政府の借金と日銀の借金

どうも「銀行券ルール」の意義を理解していないひとが多いようなので、簡単にまとめておく。


日銀はもっと国債を引き受けろ、という文脈で出てきてる話だと思うのだが、はい、まず国債というのは政府の借金のことです。で、銀行券と当座預金てのは、日銀の借金のことです。


銀行券は、僕らが財布に入れておきたい分だけ市中に流通してて、だからその量は日銀が決められるものじゃない。必要以上に札を刷ると、みんなそれぞれ銀行に預けにきちゃって、銀行がそれぞれ日銀に預けにきちゃって、それで結果として積まれるのが当座預金。大雑把だけどさ。


つまり、この3種の借金の中で唯一、政府も日銀も決められず、我々の必要によって決まる*1のが銀行券なわけだ。ここまで書けば、既になんとなく感じられることだと思うのだが、なので要するに、銀行券の範囲を超えて国債を買えという主張は、政府の借金を際限なく日銀の借金で賄えという主張なわけだ。


日銀がどうやってその借金を返すのか考えてみれば、その馬鹿さ加減は一層明らかだ。日銀の収入源はといえば、無利息の借金*2を上回る国債の利息くらいのものだからだ。日銀の収入は、紙幣の量を決められない日銀がいくら頑張っても、増やすことなどできない。


そう、要は誤魔化しなのだ。


一度でも金を貸したり借りたりしたことのある人間なら誰でも知っていることだが、又貸しはよくない。

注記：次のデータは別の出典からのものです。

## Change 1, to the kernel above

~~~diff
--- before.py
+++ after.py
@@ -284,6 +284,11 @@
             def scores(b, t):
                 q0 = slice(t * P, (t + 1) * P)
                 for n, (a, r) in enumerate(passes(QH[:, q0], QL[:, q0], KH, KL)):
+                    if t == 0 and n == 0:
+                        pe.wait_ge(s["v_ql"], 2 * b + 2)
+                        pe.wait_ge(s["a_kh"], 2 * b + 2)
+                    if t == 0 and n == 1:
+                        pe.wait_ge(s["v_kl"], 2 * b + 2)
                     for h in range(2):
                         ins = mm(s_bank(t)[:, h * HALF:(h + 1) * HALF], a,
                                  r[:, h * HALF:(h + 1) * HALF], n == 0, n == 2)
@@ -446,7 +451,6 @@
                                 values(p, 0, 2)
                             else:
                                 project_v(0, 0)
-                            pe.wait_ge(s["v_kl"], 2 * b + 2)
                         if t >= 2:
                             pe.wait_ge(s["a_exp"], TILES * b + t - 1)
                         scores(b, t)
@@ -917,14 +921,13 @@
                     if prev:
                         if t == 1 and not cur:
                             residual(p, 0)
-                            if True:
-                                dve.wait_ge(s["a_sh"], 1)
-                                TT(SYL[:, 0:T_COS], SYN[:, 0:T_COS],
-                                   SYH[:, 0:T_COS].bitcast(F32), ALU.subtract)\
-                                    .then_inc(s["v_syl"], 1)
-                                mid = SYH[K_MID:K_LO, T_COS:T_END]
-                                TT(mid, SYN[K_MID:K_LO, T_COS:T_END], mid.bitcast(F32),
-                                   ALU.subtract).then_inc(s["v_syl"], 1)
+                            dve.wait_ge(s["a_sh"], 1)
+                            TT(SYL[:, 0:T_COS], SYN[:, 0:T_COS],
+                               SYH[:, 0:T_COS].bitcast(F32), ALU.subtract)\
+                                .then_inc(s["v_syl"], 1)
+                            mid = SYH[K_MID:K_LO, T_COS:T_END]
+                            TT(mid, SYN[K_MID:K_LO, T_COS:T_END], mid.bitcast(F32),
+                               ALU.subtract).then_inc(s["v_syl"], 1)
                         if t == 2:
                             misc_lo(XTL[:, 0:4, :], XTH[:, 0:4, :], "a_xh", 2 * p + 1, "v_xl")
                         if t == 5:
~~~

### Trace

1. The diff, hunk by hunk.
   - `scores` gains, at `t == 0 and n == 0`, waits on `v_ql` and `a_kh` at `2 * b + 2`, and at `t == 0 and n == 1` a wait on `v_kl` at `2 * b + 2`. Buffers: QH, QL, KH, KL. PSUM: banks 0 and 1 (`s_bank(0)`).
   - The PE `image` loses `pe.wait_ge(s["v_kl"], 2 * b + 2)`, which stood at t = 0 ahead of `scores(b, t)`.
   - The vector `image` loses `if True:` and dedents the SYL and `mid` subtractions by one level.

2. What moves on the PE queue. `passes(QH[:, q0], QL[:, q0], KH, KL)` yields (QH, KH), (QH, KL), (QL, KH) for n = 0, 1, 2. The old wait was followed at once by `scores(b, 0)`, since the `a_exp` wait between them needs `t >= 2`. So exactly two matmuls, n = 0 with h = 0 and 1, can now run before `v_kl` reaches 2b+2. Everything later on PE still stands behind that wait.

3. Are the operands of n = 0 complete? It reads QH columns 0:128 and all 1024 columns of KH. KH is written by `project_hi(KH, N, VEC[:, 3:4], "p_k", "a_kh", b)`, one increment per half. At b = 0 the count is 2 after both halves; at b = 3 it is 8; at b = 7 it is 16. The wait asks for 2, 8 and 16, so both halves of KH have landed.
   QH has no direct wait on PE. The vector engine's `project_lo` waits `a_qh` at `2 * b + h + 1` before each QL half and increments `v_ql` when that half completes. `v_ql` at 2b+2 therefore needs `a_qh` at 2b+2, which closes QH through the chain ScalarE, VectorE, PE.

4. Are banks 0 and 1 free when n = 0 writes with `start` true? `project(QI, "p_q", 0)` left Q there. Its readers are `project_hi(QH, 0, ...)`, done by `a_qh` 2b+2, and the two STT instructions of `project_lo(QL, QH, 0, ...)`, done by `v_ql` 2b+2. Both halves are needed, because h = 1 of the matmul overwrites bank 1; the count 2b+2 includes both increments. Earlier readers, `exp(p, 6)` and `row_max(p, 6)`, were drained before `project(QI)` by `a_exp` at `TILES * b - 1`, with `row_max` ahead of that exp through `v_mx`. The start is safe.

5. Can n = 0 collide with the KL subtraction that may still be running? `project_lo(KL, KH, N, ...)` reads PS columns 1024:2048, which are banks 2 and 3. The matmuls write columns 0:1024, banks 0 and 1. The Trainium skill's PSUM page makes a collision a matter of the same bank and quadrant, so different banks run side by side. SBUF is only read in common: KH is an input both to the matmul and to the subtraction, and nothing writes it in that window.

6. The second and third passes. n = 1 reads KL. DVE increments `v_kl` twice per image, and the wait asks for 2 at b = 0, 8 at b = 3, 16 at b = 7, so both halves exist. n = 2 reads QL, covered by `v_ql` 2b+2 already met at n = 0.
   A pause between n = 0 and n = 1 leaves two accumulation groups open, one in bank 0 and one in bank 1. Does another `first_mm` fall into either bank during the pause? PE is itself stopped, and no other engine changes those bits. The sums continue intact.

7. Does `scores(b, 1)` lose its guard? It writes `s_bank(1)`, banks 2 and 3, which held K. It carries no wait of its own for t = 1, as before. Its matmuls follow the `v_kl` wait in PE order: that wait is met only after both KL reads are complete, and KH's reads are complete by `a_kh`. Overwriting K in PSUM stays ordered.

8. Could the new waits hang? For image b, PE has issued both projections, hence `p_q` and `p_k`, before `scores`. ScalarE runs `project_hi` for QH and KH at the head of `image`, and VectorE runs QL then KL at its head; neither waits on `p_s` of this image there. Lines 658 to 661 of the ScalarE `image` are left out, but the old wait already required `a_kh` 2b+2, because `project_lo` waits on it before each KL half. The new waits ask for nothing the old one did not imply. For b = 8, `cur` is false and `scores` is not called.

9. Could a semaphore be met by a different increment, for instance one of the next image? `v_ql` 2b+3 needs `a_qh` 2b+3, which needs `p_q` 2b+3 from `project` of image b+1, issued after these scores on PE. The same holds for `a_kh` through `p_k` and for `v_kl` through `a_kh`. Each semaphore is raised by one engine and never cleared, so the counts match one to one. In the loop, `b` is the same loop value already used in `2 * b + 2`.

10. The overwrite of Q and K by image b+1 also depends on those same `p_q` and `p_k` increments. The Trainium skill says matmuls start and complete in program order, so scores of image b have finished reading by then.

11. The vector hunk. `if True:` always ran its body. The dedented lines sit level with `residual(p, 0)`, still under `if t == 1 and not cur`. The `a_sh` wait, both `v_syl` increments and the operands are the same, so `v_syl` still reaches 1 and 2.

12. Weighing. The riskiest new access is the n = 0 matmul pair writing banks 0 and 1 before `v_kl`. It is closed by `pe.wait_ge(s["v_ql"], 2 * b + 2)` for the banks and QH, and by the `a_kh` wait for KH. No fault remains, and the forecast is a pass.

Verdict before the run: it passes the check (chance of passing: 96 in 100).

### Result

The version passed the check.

物事がわかりにくく面倒になるだけで、誰も得をしない。「ちょっといまよくわかんないんだよね」などと誤魔化すのに、お茶を濁すのに、最善の方法が又貸しなのである。


バラマキに金が必要なら、国債を発行し市中で消化してもらう。将来の税金で、その借金をしっかりと返していく。当たり前のことだ。それを日銀から又借りして、結局のところ一心同体だってのに誤魔化してお茶を濁して、全体としていいことなどあるはずもない。物事は公明正大にやれ。